Implementation and validation of ASL perfusion measurements for population imaging

Esther A H Warnert 1,, Rebecca M E Steketee 1, Meike W Vernooij 1,2, M Arfan Ikram 2, Mika Vogel 3, Juan‐Antonio Hernandez Tamames 1, Gyula Kotek 1
PMCID: PMC7383568  PMID: 32239745

Abstract

Purpose

Pseudocontinuous arterial spin labeling (pCASL) allows for noninvasive measurement of regional cerebral blood flow (CBF), which has the potential to serve as biomarker for neurodegenerative and cardiovascular diseases. This work aimed to implement and validate pCASL on the dedicated MRI system within the population‐based Rotterdam Study, which was installed in 2005 and for which software and hardware configurations have remained fixed.

Methods

Imaging was performed on two 1.5T MRI systems (General Electric); (I) the Rotterdam Study system, and (II) a hospital‐based system with a product pCASL sequence. An in‐house implementation of pCASL was created on scanner I. A flow phantom and three healthy volunteers (<27 years) were scanned on both systems for validation purposes. The data of the first 30 participants (86 ± 4 years) of the Rotterdam Study undergoing pCASL scans on scanner I only were analyzed with and without partial volume correction for gray matter.

Results

The validation study showed a difference in blood flow velocity, sensitivity, and spatial coefficient of variation of the perfusion‐weighted signal between the two scanners, which was accounted for during post‐processing. Gray matter CBF for the Rotterdam Study participants was 52.4 ± 8.2 ml/100 g/min, uncorrected for partial volume effects of gray matter. In this elderly cohort, partial volume correction for gray matter had a variable effect on measured CBF in a range of cortical and sub‐cortical regions of interest.

Conclusion

Regional CBF measurements are now included to investigate novel biomarkers in the Rotterdam Study. This work highlights that when it is not feasible to purchase a novel ASL sequence, an in‐house implementation is valuable.

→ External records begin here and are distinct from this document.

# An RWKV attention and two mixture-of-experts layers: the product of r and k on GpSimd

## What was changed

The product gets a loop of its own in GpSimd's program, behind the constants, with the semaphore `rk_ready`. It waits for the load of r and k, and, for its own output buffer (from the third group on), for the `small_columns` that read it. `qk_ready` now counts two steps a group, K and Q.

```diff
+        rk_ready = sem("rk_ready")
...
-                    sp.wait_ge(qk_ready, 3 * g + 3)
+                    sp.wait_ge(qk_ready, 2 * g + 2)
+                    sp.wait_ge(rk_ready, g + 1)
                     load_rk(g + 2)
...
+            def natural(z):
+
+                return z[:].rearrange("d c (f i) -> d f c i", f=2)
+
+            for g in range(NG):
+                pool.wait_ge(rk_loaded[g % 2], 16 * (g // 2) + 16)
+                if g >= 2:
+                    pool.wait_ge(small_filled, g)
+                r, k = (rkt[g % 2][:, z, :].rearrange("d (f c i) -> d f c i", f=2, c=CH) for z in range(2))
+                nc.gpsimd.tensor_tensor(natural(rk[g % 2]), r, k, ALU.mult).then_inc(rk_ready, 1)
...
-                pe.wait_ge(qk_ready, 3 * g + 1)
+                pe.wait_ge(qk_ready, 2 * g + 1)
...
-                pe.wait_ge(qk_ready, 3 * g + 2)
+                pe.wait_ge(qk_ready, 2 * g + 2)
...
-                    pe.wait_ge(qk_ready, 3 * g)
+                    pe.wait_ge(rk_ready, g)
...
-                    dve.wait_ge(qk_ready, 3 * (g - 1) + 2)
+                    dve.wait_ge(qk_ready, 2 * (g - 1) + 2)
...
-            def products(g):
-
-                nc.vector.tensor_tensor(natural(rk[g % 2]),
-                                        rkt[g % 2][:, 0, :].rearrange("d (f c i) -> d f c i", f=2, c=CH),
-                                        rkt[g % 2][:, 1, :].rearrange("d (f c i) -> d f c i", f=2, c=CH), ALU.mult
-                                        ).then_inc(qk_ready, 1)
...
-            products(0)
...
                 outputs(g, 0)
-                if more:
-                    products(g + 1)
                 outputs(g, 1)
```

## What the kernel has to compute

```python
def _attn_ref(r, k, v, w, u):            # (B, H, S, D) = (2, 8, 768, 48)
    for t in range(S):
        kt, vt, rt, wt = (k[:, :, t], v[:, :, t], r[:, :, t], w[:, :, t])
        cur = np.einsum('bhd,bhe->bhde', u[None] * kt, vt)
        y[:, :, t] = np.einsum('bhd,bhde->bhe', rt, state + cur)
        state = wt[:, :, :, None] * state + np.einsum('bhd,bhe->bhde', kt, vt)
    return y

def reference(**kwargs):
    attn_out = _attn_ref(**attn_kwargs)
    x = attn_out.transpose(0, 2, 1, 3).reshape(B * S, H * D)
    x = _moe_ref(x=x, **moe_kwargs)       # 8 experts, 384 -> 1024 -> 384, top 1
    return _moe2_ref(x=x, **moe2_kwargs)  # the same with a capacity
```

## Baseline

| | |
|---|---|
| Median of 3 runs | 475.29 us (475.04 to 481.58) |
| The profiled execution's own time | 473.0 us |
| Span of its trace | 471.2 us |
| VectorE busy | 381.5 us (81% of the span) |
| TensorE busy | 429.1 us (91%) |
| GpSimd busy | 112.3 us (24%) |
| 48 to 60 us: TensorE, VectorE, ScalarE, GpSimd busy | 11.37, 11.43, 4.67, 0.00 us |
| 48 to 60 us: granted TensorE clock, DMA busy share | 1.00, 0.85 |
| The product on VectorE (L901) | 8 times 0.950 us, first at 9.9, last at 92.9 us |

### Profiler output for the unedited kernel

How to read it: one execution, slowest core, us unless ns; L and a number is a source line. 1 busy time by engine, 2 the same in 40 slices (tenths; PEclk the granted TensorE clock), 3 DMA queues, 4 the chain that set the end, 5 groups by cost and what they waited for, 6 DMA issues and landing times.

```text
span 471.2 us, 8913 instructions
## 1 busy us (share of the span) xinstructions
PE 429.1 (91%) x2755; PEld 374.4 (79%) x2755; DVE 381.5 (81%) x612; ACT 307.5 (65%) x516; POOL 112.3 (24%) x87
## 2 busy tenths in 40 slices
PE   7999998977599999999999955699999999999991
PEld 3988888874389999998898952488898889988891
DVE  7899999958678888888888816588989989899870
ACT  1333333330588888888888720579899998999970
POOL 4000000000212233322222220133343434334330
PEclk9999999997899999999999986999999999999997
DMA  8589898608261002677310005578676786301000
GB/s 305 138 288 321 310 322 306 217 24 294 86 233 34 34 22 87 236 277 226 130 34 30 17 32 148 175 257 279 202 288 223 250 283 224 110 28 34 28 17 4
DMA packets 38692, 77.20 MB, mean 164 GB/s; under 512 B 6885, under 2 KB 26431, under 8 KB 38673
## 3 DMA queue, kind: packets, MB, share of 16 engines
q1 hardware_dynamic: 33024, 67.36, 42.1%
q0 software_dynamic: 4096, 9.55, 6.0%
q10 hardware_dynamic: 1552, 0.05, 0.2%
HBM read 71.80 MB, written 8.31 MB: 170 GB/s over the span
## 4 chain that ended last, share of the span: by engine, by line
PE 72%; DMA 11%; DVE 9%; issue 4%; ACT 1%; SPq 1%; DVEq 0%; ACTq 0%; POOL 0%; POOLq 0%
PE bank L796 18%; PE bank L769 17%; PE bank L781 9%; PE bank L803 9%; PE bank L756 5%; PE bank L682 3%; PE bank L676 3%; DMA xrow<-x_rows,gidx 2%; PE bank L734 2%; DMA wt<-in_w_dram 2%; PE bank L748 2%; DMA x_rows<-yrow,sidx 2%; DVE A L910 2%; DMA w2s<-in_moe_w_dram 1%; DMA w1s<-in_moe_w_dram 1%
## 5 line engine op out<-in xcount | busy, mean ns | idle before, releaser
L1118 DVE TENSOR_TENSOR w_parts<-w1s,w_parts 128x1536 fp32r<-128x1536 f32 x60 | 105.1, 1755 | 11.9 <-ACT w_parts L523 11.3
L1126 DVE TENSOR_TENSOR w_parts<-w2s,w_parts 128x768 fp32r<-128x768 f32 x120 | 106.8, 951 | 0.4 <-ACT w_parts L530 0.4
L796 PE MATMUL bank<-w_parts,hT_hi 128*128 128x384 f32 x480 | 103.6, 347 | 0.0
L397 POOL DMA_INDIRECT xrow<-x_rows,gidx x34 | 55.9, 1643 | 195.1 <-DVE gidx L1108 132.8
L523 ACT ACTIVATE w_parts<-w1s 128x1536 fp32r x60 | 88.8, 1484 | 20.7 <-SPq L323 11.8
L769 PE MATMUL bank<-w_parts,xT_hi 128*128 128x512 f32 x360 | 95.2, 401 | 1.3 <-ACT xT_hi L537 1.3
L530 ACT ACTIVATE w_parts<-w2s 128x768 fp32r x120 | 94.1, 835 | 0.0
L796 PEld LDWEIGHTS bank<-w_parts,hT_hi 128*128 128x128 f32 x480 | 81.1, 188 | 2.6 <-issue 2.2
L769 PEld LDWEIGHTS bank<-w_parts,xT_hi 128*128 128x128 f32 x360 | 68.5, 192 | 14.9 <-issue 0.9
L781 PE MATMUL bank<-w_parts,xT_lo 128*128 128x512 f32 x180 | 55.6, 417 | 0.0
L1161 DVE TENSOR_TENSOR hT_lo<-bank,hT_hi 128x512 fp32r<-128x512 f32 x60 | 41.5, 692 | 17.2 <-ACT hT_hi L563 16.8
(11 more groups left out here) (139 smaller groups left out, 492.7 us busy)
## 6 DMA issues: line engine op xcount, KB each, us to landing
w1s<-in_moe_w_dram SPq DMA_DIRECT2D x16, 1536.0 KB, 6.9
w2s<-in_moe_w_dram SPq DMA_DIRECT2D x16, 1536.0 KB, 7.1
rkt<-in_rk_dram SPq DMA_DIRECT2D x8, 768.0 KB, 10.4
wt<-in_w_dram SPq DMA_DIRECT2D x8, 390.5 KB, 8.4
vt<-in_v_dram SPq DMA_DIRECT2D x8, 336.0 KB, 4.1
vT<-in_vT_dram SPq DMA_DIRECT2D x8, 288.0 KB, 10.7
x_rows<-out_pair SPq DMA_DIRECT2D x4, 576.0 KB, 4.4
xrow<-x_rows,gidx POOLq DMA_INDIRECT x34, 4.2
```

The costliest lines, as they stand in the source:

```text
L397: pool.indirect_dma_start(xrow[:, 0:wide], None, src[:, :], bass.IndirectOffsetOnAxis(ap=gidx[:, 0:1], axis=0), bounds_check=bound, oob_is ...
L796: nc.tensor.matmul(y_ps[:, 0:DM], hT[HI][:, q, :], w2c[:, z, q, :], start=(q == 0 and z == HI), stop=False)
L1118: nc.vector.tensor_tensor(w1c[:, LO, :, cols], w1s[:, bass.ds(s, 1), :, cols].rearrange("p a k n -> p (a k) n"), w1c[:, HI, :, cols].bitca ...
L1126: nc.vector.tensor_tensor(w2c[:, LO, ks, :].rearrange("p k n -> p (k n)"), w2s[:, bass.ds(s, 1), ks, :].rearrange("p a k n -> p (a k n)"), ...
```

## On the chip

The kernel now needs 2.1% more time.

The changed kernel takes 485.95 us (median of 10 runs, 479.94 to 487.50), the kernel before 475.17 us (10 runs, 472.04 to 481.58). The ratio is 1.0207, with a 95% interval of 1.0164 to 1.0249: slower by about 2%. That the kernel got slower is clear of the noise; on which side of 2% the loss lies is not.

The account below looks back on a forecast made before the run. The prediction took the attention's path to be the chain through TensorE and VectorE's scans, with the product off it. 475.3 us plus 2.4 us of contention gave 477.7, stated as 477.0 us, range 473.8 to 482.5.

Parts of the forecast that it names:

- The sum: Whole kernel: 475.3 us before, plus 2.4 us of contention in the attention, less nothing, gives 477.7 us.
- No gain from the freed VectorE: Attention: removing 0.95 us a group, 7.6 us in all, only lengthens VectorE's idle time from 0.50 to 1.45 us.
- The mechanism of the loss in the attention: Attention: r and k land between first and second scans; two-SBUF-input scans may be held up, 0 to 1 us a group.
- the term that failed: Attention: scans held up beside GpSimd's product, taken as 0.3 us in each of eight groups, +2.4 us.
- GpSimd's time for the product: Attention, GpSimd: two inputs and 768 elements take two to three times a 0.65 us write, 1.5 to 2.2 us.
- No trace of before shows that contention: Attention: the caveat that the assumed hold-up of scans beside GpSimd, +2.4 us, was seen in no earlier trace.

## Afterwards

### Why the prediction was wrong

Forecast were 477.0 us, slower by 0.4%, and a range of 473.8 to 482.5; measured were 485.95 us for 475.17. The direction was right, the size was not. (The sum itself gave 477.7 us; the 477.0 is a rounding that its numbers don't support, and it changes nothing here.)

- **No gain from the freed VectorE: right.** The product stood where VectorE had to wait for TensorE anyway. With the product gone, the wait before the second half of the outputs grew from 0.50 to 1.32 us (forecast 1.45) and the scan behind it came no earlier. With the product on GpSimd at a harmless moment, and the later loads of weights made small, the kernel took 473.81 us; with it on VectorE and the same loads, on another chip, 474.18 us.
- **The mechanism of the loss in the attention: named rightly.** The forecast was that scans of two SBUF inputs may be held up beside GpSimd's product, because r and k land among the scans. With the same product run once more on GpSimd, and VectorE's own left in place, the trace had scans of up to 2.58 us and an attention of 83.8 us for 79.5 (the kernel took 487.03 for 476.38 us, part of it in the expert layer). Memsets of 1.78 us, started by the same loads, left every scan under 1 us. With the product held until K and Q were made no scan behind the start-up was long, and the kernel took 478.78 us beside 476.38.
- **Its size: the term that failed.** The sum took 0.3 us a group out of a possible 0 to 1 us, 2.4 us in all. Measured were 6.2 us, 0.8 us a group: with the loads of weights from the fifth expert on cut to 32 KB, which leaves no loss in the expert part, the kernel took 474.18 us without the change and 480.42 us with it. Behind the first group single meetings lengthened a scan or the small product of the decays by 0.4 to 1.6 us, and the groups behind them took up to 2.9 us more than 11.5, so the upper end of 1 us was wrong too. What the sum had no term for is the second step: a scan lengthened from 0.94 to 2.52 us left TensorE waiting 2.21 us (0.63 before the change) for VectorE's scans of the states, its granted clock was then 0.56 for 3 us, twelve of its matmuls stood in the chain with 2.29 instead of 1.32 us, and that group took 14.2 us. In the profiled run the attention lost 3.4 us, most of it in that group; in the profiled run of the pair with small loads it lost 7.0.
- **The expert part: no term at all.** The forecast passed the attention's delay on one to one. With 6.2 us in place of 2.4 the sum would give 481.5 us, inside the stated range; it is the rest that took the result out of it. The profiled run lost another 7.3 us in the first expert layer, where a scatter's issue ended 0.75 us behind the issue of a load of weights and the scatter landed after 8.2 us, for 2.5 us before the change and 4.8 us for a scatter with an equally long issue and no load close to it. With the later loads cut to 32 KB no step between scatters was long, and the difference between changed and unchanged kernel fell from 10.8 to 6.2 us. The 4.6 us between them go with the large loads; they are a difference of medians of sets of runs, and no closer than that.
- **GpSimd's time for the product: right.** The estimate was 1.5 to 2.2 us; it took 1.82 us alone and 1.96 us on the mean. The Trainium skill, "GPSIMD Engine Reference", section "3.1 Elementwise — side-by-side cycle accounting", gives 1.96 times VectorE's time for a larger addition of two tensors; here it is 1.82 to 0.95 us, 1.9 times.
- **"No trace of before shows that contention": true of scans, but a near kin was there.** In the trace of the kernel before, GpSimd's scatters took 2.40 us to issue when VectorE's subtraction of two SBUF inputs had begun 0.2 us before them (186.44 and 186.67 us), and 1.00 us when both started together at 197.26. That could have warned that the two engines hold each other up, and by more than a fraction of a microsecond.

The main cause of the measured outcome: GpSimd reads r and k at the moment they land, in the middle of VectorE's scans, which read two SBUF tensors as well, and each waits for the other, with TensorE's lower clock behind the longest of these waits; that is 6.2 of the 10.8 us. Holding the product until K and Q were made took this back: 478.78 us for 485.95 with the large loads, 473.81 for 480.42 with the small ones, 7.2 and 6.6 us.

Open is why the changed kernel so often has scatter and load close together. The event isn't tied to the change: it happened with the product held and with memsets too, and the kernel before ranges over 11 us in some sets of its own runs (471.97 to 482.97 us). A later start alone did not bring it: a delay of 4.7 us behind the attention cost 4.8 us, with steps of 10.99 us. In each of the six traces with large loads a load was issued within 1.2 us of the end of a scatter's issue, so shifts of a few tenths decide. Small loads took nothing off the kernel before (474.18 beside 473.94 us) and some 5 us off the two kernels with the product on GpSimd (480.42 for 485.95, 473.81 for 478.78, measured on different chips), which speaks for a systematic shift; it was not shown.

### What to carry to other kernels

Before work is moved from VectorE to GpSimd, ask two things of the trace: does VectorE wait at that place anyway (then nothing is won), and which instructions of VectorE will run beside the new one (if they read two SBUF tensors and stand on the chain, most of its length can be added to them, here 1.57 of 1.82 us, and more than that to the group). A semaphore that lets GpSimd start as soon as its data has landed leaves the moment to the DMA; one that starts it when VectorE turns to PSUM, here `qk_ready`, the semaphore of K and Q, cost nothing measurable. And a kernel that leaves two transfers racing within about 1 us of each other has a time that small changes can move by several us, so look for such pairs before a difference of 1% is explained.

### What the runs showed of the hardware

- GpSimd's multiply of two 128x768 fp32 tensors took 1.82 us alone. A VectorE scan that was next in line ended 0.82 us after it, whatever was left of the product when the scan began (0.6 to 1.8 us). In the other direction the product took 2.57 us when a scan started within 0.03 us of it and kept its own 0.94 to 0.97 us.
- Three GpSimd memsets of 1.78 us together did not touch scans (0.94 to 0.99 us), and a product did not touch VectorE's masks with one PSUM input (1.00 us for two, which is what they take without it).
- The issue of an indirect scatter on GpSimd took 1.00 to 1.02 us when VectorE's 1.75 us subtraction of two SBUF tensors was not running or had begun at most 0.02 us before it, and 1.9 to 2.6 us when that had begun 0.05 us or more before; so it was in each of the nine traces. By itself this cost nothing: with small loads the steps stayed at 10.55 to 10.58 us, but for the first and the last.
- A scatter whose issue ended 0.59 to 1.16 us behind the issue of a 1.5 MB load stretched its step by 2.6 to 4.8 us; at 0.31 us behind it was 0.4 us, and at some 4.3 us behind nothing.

Keywords: arterial spin labeling, cerebral blood flow, flow phantom, population imaging

1. INTRODUCTION

Measurement of regional cerebral blood flow (CBF) with pseudocontinuous arterial spin labeling (pCASL) is a cost‐effective and safe option for repeated assessment of regional cerebral perfusion without the need to administer contrast media. This technique allows for quantification of CBF in ml/100 g/min and is, therefore, especially attractive for large and longitudinal population‐based studies in which healthy participants undergo MRI scans at multiple time points along the course of the study period.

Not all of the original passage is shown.